And so it was that awaking the next day, just a little fuzzy headed, with another day's walking ahead of me, I knew just where I would go.
|Alonissos Travelogue Part 9... OR The White Route: Spiders, Cypresses, Startled Fowl And Springs|
Having picked Dave and Gerry's brains about where to go the previous night, I thought it might be nice to walk to the beach of Tsoukalia on the South West coast to take in the as yet unexcavated classical era pottery factory located there, before looping up a little further on the west coast to visit the picturesque church of Agoi Anargiroi and the nearby coves of Tourkoneri and Megali Ammos. It would be a long walk, all of eight hours what with breaks and swimming time, so I set off nice and early bound for the starting point of Patitiri... and the harbour shop to get myself my breakfast of a little tub of 'Total' yoghurt with a couple of miniature preserves of honey. This I slowly savoured under a tree down by the harbour, enjoying the comings and goings of a work-a-day port.|
As with the red route, this white route starts with a thoroughly pleasant stretch once you clear the perimeter of Patitiri. The path proper begins at the first hairpin bend on the road up to the Hora where a sign for Mega Nero, ostensibly pointing at the house situated on the bend, but actually sending one up a slope skirting the perimeter wall of the house, leads, after a couple of minutes, into the familiar Alonissos landscape of pine forests and olive groves. It was amazed to find this Arcadian stretch with its herb strewn paths and surprisingly dense thickets of ferns so near to the main road up to the Hora. It seemed like I had been transported into a different land on clambering up that little slope -- an impression made all the more forceful by the fact that one emerges into the little glade from the relative darkness of a thick kopse of pines.

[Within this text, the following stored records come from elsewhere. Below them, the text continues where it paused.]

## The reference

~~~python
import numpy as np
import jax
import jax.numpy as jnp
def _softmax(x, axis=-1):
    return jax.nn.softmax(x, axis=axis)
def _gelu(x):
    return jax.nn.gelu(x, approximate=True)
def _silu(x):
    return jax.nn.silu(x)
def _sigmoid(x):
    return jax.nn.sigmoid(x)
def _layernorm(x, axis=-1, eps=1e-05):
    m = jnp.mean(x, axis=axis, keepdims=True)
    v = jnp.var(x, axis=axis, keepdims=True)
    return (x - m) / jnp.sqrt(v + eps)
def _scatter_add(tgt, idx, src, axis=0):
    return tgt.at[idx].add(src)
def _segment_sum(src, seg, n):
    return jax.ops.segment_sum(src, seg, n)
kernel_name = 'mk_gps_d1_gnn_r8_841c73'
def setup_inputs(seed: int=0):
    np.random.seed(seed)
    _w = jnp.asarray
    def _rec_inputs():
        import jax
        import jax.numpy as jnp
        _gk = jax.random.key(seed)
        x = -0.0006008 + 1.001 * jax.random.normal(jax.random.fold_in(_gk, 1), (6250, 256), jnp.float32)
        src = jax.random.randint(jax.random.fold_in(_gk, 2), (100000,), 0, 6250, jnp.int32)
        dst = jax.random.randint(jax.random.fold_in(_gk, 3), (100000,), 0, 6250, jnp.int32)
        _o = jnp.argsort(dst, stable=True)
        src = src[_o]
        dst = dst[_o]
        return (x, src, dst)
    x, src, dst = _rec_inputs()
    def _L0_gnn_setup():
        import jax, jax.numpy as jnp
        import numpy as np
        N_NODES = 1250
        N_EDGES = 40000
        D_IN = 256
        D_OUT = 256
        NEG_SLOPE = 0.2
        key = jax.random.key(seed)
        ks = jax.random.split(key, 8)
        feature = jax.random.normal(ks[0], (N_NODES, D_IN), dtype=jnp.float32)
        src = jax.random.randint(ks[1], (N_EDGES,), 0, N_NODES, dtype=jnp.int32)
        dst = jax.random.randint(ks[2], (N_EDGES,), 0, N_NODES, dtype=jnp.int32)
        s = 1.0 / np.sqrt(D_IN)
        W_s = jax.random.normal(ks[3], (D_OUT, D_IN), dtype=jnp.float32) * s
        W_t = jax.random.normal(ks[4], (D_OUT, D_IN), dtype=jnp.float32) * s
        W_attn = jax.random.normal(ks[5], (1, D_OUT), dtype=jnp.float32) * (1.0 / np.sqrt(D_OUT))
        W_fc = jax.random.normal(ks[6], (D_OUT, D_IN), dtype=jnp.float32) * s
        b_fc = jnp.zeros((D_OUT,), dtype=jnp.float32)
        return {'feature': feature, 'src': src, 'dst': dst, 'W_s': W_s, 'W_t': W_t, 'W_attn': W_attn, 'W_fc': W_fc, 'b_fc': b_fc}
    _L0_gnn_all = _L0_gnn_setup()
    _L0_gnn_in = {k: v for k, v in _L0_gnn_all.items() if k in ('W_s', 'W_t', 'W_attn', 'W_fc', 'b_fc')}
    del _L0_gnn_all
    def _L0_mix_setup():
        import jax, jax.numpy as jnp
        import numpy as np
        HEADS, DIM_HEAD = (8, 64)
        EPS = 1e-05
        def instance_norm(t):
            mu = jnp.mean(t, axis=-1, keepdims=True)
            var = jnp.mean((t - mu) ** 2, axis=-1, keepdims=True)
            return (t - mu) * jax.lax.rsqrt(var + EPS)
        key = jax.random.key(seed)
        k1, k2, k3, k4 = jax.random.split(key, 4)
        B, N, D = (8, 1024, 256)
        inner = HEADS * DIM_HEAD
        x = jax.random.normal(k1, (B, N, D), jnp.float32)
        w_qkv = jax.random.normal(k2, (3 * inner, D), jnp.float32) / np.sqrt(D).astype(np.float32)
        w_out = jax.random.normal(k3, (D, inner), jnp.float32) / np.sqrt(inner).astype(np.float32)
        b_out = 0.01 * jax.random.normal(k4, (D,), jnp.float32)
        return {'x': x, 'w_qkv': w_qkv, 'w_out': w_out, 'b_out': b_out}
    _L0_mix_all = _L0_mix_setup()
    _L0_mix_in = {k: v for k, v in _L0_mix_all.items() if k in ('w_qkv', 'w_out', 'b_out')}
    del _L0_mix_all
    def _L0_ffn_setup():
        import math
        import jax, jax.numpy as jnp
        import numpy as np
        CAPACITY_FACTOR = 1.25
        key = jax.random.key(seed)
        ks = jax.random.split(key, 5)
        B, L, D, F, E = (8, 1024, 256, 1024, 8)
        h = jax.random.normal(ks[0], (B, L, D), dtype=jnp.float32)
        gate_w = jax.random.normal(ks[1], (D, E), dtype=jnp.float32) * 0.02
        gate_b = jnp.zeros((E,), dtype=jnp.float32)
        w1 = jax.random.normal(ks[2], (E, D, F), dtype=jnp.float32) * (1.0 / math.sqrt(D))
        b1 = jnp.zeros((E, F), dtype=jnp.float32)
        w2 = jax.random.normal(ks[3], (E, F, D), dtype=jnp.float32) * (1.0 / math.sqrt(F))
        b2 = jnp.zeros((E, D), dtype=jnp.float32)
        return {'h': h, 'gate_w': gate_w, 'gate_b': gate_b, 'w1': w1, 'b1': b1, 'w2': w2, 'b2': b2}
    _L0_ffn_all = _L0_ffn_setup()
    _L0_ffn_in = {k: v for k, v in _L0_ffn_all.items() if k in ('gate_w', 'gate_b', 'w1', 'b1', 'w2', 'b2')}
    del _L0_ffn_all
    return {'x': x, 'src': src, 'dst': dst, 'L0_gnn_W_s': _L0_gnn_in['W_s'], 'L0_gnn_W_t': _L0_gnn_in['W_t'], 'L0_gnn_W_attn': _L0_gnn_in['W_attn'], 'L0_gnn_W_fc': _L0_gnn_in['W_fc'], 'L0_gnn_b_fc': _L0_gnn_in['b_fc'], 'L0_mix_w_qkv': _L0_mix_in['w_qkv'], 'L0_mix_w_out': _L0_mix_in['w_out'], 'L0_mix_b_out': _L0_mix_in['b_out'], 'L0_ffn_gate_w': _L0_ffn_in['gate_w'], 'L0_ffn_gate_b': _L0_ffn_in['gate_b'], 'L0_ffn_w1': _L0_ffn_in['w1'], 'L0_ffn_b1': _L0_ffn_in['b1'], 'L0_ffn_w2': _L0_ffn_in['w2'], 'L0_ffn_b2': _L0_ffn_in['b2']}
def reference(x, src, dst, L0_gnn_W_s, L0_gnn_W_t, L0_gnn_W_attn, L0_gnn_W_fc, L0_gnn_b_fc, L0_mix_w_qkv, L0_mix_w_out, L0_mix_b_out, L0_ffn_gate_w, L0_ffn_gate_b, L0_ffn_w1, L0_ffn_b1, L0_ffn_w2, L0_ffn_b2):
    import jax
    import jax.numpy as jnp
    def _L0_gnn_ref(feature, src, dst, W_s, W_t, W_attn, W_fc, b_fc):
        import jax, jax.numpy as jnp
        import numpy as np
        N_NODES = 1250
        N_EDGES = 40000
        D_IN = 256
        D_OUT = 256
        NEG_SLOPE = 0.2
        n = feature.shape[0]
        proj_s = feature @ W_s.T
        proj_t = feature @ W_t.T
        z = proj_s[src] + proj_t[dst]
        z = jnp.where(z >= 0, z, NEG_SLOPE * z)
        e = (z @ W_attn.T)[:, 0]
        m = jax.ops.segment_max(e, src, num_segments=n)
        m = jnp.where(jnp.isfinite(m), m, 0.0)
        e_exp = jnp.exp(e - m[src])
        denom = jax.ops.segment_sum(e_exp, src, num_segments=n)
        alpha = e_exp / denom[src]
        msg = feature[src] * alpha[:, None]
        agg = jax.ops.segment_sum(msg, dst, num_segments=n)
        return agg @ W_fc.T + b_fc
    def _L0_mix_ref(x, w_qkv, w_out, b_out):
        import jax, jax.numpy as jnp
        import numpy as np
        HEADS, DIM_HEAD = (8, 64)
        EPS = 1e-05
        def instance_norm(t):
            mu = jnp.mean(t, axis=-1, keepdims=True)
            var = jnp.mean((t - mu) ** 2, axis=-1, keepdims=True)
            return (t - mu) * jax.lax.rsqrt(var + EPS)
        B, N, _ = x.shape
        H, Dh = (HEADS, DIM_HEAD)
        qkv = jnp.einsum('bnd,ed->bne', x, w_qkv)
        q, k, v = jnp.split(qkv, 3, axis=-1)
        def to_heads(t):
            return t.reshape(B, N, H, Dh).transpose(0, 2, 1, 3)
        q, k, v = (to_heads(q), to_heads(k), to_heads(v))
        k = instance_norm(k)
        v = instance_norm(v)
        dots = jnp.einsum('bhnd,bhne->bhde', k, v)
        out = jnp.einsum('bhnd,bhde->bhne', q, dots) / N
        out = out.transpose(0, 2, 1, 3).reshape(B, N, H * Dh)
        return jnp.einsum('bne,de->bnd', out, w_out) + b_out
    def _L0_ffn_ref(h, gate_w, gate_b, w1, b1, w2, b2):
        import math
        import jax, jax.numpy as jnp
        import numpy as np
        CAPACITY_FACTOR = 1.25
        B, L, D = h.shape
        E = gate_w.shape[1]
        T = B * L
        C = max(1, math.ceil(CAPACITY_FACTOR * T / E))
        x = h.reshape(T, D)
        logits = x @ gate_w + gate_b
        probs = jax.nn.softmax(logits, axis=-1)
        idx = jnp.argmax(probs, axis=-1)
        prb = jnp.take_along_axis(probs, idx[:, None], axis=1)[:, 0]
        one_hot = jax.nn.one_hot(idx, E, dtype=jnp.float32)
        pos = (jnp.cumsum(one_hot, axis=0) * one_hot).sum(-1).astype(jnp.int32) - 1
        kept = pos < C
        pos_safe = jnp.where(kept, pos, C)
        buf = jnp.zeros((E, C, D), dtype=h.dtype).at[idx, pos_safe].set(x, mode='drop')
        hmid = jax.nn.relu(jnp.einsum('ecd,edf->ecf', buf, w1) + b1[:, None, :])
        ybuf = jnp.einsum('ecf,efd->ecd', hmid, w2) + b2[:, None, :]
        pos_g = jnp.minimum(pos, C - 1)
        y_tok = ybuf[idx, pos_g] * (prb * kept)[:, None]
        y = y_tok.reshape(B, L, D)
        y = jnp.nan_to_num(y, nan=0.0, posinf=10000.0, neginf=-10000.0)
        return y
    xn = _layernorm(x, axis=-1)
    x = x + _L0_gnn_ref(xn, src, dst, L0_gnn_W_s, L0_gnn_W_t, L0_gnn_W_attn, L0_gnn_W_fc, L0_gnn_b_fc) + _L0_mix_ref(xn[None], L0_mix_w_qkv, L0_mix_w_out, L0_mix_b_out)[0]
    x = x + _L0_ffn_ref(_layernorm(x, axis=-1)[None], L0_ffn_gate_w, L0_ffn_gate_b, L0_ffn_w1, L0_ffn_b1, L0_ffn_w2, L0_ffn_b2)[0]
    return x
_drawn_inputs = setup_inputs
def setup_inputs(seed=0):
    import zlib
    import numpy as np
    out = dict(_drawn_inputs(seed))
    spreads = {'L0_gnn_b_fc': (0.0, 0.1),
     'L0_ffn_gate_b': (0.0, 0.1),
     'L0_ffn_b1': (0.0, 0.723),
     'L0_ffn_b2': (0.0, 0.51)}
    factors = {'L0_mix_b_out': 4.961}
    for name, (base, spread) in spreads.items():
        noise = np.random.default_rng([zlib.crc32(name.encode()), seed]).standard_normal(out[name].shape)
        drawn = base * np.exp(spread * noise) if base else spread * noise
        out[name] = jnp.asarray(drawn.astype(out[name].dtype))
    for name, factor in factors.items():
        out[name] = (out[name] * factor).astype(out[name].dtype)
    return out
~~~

I was used to seeing such undergrowth in the forests and moorlands of Scotland, but not in the Aegean in late July! I should also add that other attractions on this five minute stretch included...
A: Startling some kind of wild fowl on rounding a bend (being Scottish I would identify it as a grouse or partridge or something like that, but I feel sure this can't be right). It had been hidden from view in the kind of thick undergrowth you can see above when this lumbering giant happened along, causing it to take to the sky with much clucking, flapping and fuss (beware of spoonerisms here).

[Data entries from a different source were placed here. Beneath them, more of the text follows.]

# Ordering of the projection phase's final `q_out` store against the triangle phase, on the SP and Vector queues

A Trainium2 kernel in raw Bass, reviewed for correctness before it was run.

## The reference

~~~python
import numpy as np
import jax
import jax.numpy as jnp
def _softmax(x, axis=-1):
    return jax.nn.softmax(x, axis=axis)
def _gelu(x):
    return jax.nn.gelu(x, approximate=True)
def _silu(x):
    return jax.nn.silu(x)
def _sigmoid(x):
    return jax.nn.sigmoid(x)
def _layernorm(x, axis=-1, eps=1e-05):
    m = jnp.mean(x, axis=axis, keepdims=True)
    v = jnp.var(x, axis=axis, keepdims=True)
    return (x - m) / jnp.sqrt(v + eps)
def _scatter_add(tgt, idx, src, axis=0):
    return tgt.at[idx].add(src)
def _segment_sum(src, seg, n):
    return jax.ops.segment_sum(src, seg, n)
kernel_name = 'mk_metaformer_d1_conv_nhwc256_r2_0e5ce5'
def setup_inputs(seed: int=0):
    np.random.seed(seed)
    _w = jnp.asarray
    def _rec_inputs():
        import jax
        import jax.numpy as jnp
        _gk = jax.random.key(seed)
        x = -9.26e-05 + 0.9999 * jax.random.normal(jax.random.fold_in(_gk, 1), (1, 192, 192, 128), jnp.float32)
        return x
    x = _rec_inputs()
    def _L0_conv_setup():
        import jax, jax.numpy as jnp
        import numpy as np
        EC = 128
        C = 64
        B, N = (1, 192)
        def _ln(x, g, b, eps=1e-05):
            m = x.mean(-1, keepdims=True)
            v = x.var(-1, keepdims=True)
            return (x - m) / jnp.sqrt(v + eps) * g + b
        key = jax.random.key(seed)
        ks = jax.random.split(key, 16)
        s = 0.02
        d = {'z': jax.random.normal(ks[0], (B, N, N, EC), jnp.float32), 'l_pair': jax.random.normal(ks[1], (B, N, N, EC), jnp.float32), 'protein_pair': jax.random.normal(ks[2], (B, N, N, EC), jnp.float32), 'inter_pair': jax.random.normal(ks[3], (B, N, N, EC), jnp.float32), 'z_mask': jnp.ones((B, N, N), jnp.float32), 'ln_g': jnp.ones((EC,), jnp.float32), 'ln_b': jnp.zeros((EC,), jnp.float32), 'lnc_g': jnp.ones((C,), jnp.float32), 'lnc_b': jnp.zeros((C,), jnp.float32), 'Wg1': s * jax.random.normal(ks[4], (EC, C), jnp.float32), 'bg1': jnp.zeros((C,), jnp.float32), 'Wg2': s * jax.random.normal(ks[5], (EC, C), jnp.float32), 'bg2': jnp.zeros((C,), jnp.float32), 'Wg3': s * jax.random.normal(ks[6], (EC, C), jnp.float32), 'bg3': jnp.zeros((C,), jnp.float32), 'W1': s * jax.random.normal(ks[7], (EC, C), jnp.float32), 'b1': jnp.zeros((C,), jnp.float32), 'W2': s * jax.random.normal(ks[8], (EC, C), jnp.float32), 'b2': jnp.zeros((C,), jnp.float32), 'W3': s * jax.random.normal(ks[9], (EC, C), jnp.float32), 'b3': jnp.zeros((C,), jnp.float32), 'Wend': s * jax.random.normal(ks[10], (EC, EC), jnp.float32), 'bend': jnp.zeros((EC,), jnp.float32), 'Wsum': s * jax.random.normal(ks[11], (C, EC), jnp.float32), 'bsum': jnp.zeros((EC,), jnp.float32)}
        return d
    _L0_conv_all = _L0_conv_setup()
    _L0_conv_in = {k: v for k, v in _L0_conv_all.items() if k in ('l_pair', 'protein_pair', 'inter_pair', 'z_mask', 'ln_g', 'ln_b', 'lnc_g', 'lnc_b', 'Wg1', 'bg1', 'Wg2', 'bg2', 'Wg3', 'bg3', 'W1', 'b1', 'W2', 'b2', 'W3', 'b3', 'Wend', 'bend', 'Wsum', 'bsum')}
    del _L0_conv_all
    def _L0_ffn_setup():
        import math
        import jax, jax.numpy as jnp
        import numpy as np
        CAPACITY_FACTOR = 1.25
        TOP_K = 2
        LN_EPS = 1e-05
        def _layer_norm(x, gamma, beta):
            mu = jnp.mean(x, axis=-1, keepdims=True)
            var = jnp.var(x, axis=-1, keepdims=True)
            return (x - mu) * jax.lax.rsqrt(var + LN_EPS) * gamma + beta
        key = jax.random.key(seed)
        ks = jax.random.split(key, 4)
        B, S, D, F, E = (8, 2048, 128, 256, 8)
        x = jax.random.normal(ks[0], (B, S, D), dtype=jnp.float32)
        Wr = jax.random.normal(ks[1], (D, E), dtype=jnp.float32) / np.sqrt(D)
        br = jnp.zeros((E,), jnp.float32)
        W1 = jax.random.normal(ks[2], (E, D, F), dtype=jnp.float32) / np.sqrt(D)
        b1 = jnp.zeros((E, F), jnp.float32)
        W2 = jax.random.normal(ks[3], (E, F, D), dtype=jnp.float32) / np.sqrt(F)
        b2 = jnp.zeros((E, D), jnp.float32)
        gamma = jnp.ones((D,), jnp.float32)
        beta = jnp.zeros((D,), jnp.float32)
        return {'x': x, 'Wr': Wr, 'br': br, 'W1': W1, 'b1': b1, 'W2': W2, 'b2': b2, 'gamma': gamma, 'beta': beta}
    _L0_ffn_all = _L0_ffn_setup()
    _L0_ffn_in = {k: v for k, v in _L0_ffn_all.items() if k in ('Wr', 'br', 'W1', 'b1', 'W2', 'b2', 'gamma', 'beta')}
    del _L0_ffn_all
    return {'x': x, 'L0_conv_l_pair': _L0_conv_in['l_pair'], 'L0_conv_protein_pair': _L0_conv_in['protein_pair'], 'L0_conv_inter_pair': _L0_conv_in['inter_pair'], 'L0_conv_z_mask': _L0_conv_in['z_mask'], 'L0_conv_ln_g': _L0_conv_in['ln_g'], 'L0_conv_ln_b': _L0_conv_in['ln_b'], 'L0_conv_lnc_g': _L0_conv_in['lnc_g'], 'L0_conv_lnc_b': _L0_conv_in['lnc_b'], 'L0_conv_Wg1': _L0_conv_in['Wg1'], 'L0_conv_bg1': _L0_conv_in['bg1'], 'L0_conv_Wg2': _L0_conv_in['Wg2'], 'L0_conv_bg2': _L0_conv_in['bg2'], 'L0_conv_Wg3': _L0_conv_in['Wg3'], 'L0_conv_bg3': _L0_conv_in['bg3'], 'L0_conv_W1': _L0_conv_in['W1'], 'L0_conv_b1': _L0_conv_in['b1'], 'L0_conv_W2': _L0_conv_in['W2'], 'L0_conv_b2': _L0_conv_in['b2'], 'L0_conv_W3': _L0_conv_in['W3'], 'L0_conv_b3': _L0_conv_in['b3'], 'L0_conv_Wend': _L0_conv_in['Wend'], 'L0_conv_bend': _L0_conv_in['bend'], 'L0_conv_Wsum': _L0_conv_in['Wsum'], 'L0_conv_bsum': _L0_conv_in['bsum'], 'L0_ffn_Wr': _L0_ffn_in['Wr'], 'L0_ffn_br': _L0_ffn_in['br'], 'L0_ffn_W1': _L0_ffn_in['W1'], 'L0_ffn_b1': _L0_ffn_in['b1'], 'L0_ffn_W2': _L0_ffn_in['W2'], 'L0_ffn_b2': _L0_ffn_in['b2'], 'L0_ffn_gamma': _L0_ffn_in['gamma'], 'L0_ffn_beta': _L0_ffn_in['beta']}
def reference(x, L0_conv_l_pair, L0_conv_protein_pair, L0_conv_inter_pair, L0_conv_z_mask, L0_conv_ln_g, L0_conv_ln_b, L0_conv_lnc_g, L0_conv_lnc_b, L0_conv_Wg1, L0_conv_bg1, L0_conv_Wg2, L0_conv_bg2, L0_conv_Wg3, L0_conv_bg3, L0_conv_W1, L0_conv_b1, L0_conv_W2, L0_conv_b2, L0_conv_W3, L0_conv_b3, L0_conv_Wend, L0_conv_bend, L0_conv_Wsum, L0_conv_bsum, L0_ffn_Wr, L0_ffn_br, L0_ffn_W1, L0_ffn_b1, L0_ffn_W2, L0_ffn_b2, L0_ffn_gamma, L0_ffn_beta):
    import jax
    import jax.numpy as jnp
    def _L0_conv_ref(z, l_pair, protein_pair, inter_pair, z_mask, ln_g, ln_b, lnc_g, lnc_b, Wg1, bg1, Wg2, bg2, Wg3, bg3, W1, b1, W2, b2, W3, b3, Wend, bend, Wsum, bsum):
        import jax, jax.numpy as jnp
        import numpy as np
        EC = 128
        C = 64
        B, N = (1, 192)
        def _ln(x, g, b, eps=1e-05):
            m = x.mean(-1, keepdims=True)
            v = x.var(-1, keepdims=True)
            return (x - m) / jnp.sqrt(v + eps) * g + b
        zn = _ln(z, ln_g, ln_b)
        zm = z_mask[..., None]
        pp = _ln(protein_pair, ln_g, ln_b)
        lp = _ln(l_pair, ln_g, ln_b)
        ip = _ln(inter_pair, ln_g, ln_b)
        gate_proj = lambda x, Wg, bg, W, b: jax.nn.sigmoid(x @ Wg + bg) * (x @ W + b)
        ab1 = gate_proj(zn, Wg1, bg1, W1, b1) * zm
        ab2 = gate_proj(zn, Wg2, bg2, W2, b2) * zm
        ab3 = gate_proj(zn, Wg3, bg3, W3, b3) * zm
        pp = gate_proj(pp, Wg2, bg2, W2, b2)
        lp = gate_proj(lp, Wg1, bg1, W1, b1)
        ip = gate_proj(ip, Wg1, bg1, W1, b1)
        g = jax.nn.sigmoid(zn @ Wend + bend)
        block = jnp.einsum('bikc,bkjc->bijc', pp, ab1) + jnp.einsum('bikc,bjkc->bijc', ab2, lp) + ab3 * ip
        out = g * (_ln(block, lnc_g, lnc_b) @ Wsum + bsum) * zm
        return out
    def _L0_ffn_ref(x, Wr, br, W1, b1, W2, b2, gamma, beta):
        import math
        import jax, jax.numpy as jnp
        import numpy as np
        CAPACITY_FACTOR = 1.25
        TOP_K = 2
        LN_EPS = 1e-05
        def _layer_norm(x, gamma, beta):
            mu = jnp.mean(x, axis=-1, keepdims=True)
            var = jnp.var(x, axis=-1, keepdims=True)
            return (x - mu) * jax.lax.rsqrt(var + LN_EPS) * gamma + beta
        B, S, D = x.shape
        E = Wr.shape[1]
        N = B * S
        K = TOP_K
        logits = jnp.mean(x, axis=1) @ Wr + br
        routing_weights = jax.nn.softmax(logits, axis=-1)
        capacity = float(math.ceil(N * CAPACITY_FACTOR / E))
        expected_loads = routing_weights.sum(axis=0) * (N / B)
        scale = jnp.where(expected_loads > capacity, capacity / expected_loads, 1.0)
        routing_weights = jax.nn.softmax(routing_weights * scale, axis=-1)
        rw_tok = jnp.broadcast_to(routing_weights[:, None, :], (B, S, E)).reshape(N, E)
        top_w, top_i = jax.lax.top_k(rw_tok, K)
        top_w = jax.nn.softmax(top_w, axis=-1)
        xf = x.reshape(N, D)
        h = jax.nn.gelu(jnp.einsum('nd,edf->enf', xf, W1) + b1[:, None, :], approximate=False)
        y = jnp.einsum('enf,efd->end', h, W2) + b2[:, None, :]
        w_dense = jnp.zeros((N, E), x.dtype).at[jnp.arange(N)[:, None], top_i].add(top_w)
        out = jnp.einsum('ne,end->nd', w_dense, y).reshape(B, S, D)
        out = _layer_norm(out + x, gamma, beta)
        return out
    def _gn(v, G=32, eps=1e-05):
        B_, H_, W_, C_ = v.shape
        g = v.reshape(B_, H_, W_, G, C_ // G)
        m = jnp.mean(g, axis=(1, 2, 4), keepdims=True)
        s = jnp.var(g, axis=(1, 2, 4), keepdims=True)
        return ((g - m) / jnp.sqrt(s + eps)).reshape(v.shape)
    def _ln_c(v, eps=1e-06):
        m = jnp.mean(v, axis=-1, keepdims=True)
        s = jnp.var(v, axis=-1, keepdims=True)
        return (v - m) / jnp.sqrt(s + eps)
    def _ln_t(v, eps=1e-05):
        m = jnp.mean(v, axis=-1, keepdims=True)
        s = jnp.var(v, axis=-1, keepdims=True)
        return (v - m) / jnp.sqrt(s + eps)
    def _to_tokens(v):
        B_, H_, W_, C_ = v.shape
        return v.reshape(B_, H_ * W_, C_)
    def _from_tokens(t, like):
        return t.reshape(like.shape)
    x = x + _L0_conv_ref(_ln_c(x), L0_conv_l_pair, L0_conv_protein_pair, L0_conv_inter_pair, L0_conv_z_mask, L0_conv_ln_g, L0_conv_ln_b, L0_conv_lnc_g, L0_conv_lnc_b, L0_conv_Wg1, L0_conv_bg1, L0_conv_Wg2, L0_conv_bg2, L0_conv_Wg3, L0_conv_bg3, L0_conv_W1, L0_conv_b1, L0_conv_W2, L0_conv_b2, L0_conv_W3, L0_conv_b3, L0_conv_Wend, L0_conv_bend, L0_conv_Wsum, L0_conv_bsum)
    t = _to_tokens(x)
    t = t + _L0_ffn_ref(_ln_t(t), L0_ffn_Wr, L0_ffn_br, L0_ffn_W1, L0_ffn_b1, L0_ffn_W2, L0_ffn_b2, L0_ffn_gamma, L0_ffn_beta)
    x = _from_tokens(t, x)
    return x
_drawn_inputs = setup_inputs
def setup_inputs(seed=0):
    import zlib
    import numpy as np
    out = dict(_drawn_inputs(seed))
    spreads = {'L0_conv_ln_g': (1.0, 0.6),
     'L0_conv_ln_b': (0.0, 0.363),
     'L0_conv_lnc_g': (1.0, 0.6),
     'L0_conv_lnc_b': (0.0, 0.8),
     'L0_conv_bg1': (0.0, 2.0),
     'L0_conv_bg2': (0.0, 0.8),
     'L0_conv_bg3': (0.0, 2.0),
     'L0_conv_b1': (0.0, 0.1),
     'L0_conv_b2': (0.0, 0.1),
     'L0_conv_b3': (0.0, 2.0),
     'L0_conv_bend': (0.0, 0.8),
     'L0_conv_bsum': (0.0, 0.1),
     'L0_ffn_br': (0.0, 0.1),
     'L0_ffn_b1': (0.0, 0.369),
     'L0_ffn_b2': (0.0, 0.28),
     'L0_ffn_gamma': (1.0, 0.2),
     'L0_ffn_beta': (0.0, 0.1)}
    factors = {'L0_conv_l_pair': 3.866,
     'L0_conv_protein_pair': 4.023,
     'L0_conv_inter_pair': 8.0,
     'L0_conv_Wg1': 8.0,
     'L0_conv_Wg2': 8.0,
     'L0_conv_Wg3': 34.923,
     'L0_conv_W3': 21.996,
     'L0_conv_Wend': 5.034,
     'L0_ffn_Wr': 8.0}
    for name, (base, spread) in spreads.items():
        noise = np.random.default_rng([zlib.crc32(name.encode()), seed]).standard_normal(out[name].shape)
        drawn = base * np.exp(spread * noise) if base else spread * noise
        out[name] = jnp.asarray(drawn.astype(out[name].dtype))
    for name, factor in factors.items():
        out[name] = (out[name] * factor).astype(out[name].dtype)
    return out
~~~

B: Taking a momentary wrong turn on my way back through this glade and briefly entering the narrow channel of a track that, by the looks of things, hadn't been used in a while. I was quite sure of this as no sooner had I entered the space between the two hedgerows than I found myself gazing eye to eye with a huge spider (and I mean big enough to make the author yelp expletives of terror and surprise) perched horny and crab-like in a thick spun web which totally sealed the entrance to the path.
C: Cypress trees. Three of them. Baby ones. I do like cypress trees.
After this idyllic little stretch, I emerged at the spring of Mega Nero. Here, in a little depression surrounded by fields, was a rough build concrete trough in which a couple of taps had been inserted. As I ventured closer to fill up my bottle with the cool water, bravely sweeping aside the clouds of thirsty wasps grazing from the droplets clinging to the underside of the taps, I once more wondered just how it was possible to have the miracle of fresh running water in this parched land. As I had learnt the previous night from Dave and Gerry, those islanders who weren't fortunate enough to be connected to the mains water supply had to make do with collecting and storing what rain water they could by their own means and filling up the rest of the time from springs such as this one. It was another hot day, the earth was cracked from weeks, if not months of drought; yet here was an abundant reserve of water which was not only openly available to all, but which at that moment was leaking its way back into the earth by virtue of numerous instances of careless plumbing.
My water bottles replenished, my hair soaked with cool water, I was ready for the off once more. So, greeting the old woman gathering the lush sprigs of horta thriving in the midst of this little oasis, I hit the road. I guess I should start publishing these walks in installments as they are growing way beyond control and heaven forbid that I should bore the few people who aren't even reading anyway.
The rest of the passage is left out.